AWS WAF pillar four: Performance efficiency tools and best practices
Efficient business operations play an increasing role in how companies can truly transform
business through cloud computing.
Harnessing the full power of the AWS cloud
involves far more than building a solid technical infrastructure. Amazon developed the
Well-Architected Framework (WAF)
to enable companies to build the most secure, high-performing, resilient, and efficient
infrastructure possible for their businesses.
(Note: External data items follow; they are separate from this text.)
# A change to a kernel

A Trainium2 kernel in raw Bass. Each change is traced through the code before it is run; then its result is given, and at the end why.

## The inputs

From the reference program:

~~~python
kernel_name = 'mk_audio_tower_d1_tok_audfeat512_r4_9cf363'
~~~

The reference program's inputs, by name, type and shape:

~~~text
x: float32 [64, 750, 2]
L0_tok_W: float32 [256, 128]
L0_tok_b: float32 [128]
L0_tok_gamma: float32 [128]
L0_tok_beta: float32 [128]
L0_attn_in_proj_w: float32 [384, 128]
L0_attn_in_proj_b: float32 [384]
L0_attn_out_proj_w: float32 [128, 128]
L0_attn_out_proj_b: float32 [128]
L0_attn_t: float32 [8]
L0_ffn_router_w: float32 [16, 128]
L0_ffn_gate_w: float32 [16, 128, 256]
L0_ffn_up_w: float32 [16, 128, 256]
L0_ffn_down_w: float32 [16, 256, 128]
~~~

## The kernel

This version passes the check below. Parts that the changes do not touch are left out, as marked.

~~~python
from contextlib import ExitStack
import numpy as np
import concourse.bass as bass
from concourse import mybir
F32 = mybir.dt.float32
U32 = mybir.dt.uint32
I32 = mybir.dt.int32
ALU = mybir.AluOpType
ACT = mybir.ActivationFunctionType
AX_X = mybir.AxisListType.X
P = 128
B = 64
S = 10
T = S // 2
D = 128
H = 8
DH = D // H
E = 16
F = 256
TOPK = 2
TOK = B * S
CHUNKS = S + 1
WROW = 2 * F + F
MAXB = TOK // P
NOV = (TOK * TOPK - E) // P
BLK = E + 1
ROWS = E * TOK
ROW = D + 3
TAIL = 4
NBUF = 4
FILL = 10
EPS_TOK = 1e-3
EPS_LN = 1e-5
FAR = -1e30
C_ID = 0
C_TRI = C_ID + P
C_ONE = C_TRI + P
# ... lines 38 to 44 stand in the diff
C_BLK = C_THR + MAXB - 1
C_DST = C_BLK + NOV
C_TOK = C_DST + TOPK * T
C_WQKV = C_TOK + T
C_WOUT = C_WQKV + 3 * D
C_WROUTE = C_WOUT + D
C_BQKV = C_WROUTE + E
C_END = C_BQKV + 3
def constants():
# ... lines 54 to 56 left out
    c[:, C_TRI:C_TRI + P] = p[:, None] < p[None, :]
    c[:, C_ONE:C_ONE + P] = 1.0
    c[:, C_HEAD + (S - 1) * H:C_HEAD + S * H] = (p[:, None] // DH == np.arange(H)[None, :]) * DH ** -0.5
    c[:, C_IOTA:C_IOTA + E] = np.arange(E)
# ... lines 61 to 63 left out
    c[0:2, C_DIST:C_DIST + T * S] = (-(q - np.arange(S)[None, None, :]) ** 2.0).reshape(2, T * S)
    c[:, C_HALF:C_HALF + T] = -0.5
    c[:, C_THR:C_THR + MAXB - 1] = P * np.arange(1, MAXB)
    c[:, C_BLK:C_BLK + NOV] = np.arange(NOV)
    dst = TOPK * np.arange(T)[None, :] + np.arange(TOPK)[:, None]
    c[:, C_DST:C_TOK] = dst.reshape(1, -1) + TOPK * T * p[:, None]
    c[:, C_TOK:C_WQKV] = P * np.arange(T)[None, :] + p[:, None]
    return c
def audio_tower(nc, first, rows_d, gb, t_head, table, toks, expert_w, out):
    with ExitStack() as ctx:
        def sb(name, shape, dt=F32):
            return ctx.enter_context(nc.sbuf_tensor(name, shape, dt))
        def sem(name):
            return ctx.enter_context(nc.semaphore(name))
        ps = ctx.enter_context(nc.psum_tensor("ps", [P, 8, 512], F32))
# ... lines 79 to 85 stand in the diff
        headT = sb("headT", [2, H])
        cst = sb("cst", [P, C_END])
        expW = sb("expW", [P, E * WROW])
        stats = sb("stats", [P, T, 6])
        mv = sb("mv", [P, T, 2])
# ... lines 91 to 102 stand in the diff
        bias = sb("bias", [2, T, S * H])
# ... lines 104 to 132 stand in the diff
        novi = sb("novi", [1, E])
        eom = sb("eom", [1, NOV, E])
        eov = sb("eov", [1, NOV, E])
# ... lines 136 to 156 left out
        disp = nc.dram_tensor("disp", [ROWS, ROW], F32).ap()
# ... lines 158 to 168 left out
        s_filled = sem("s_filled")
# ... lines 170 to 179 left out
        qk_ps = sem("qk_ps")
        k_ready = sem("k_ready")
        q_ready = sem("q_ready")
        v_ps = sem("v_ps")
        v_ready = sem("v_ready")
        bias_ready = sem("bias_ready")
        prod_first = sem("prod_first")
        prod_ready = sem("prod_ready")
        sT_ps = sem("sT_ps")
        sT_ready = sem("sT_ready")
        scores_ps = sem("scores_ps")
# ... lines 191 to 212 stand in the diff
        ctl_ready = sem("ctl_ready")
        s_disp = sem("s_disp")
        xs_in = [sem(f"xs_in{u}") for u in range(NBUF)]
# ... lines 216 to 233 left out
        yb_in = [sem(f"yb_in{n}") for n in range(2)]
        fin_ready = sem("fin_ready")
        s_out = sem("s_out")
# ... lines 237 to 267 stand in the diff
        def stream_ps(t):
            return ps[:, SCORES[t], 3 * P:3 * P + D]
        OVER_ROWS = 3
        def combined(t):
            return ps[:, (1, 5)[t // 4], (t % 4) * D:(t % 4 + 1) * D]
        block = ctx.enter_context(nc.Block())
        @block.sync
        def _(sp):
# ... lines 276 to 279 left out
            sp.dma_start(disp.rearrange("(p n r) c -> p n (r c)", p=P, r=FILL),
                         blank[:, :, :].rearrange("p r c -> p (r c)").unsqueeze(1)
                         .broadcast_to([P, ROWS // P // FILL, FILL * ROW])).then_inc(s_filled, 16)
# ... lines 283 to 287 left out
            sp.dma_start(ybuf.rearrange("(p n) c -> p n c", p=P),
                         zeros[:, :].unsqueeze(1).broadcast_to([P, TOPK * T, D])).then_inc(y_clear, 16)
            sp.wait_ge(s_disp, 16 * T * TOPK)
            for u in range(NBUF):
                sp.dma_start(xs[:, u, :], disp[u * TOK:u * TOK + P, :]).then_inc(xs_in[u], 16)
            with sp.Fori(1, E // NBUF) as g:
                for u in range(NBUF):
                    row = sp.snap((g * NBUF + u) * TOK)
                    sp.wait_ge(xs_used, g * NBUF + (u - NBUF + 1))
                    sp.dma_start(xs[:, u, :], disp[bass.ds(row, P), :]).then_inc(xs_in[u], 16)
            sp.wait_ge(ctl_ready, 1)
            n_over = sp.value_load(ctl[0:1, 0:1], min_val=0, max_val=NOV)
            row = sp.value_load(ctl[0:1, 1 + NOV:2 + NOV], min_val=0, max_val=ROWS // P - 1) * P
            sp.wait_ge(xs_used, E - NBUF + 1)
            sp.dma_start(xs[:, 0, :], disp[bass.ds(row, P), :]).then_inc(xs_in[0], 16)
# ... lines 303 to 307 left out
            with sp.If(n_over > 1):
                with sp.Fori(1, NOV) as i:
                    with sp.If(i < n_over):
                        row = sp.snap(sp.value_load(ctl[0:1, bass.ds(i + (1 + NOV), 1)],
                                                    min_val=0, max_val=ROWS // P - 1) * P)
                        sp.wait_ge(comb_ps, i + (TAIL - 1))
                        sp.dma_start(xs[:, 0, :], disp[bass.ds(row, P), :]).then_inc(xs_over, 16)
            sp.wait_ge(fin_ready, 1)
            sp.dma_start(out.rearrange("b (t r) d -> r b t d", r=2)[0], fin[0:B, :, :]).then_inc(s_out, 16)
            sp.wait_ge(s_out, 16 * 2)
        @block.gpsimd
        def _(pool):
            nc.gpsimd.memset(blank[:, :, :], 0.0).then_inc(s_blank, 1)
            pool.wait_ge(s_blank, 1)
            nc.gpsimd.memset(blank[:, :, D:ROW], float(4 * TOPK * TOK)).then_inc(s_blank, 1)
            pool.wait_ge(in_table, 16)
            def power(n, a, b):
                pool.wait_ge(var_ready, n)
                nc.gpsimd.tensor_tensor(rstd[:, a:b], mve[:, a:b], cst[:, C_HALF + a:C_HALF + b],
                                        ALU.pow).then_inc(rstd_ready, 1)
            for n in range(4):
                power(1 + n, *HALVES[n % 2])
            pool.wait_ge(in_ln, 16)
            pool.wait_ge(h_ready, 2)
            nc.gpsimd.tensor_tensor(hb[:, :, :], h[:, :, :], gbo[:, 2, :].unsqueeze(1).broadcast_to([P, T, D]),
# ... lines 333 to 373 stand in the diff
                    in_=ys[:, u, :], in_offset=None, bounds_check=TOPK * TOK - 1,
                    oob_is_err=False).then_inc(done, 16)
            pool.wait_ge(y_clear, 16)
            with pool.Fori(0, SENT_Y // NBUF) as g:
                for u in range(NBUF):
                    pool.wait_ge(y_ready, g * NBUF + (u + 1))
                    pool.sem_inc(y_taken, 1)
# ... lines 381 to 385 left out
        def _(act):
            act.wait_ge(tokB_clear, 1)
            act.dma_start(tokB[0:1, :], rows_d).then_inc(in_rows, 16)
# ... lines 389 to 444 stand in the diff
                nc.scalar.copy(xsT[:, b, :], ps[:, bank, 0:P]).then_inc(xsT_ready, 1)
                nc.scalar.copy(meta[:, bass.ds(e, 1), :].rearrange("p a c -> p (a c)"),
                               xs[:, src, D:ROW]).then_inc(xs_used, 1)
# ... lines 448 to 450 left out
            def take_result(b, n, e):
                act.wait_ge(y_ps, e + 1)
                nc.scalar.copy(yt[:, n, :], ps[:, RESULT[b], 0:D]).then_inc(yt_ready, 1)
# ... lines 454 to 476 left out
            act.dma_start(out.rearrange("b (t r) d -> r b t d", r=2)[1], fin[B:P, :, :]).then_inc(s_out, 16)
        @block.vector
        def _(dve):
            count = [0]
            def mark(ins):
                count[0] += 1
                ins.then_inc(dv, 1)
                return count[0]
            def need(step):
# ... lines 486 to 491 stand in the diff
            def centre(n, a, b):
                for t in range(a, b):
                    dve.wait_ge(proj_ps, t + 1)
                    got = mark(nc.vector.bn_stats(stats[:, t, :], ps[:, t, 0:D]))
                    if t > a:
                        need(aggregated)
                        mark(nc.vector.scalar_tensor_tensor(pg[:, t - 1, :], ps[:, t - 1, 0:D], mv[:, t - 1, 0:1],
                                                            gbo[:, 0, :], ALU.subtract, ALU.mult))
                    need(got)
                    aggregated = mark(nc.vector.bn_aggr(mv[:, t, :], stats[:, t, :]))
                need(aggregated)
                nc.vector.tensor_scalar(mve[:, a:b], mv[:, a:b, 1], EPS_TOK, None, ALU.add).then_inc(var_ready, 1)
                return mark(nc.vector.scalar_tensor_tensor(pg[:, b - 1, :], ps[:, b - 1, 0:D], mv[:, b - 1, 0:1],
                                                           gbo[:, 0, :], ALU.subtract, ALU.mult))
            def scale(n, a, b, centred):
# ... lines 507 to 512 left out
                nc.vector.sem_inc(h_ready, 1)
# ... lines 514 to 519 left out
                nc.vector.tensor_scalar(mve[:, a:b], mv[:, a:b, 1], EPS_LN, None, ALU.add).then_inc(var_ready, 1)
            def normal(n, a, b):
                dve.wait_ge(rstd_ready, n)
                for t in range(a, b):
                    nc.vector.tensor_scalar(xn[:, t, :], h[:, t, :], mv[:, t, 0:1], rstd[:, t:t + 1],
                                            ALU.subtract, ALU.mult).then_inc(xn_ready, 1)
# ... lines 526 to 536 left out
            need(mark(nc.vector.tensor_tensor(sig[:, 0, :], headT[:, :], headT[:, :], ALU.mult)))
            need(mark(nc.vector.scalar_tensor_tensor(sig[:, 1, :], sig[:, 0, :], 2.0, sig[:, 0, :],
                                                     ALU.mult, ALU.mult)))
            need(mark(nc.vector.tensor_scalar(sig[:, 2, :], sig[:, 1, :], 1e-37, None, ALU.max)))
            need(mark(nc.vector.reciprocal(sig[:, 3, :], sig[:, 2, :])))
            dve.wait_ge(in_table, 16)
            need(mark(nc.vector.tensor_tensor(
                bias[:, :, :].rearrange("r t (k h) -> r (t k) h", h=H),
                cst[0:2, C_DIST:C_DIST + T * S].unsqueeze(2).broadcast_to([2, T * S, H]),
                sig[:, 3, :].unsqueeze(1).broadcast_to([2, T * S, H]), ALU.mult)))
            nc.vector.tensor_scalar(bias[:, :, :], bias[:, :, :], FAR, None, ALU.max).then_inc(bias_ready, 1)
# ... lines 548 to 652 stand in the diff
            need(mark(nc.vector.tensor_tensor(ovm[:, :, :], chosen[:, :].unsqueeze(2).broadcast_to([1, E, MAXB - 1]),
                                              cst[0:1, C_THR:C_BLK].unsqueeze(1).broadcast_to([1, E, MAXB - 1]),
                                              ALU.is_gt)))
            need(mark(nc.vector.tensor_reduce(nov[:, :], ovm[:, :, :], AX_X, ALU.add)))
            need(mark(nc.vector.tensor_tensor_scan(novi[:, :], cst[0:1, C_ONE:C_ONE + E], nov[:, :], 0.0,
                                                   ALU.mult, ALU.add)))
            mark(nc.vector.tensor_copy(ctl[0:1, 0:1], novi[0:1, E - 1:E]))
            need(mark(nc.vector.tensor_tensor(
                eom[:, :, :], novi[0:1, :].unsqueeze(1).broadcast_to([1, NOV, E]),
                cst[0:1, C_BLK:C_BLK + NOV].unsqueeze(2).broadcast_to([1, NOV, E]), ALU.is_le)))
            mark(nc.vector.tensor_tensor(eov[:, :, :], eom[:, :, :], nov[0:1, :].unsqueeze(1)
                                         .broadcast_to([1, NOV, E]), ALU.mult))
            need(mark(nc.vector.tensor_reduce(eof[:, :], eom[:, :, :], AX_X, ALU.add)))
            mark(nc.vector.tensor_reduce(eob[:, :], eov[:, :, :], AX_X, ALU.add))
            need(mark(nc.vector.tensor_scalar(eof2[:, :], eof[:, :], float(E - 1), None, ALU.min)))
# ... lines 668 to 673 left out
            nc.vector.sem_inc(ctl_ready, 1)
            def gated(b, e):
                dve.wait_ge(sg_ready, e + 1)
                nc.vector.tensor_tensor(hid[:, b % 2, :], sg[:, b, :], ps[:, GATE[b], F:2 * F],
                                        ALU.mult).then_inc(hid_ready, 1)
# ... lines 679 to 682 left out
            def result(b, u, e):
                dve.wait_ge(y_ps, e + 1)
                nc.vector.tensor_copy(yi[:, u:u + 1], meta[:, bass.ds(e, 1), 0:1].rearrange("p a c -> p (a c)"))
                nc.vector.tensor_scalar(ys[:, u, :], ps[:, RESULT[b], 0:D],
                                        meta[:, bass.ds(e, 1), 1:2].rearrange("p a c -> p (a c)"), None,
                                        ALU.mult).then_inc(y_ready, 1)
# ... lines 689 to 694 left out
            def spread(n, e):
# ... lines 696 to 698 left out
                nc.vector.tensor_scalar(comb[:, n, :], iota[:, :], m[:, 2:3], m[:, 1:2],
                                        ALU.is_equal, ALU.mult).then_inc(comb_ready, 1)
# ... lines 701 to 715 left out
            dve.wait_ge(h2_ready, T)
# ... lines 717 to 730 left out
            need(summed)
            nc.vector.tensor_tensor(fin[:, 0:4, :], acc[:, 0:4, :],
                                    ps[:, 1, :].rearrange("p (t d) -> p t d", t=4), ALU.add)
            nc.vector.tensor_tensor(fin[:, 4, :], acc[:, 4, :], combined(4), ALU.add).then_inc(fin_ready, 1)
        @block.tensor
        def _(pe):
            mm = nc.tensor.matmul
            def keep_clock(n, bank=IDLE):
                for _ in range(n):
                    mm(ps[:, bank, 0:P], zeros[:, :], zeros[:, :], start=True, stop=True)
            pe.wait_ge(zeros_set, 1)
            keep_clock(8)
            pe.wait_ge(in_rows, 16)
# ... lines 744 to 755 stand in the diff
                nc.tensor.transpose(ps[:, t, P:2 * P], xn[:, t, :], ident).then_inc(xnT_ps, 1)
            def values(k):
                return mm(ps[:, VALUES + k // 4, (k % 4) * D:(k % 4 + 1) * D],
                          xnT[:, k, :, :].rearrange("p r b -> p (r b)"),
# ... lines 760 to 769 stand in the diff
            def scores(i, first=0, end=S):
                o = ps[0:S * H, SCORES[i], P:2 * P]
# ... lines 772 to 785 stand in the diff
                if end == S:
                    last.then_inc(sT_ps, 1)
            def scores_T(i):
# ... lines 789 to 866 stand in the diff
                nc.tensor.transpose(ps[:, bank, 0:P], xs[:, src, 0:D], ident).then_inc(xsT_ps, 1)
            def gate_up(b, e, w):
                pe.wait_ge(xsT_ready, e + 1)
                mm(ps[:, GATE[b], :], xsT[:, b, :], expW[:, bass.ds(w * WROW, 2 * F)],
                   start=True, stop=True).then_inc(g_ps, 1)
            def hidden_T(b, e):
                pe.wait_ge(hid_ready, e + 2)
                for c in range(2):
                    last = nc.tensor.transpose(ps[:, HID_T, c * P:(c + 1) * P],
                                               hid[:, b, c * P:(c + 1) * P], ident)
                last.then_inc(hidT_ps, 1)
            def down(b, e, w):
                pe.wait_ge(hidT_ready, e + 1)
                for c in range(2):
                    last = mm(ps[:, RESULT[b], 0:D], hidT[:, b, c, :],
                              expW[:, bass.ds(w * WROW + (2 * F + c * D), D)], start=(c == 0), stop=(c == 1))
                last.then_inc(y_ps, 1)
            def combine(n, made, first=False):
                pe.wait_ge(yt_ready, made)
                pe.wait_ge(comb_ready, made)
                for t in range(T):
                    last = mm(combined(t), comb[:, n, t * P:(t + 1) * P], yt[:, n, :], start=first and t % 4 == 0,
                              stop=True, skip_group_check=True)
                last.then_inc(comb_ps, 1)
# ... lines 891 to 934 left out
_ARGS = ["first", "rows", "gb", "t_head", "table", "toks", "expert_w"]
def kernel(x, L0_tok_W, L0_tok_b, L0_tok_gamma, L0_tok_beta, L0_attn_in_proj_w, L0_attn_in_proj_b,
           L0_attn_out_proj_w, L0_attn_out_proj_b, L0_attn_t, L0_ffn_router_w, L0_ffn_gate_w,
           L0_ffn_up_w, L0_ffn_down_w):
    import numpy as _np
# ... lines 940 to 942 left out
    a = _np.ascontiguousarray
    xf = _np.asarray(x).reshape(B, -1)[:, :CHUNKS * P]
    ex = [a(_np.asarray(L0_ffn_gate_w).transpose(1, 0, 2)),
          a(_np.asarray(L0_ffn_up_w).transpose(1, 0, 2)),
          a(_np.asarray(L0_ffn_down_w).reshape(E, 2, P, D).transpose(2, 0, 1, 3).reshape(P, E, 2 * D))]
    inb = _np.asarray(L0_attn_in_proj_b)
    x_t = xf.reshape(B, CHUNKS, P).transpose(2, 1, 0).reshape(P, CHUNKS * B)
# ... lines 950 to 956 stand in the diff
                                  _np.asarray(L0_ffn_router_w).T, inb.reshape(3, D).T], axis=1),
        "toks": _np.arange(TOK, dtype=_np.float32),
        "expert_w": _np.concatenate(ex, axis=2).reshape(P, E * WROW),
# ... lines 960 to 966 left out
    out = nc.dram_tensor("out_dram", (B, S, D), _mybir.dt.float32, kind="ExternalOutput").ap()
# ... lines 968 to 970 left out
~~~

Operational excellence, one of the five pillars or areas of focus in the AWS WAF, covers
best practices around developing robust, repeatable processes for all aspects of managing
your cloud infrastructure.
Operational Excellence in the AWS cloud starts with preparation
Like a pilot runs through a pre-flight checklist before takeoff, AWS recommends using
operational checklists to ensure that your workloads are ready for production operation
and prevent migrating untested workloads to production.
Use checklists
Create and use the following checklists for operational excellence in AWS:
- Operational Checklist: Create an operational checklist that you use to evaluate if
you are ready to operate the workload.
- Planning checklist: This might seem redundant, but you should have a plan that syncs
with company events, milestones, and roadmaps to stay in front of events that might cause
sudden increases in traffic and requests for specific resources, where network performance
could impact a company’s revenue or reputation.
- Security checklist: Security is among the most misunderstood features of the cloud.
Develop a detailed security checklist and use it to ensure that you are ready to securely
operate the workload and respond to any security event or attack.
AWS configuration management best practices
You should document how you monitor, measure, and manage your architecture, your environments,
and the configuration parameters for resources within them in a way that allows you to
easily identify components for tracking and troubleshooting. Changes to configurations
should also be trackable and automated. Within a configuration management database (CMDB),
you should record a detailed resource tracking program by using tags, metadata, and thorough,
accessible documentation of your entire architecture and infrastructure configuration.
Automate cloud deployment
Automation can take human error out of the operational excellence equation. Best practices
for automation include regular quality assurance testing and defined mechanisms that can
continually track, audit, rollback, and review changes as warranted.
Deployment best practices
Best practices for AWS deployment automation include:
- A deployment pipeline (such as source code repository, build systems, deployment, and
testing automation) with standard automated procedures for continuous integration and
continuous development.
- An automated release management process.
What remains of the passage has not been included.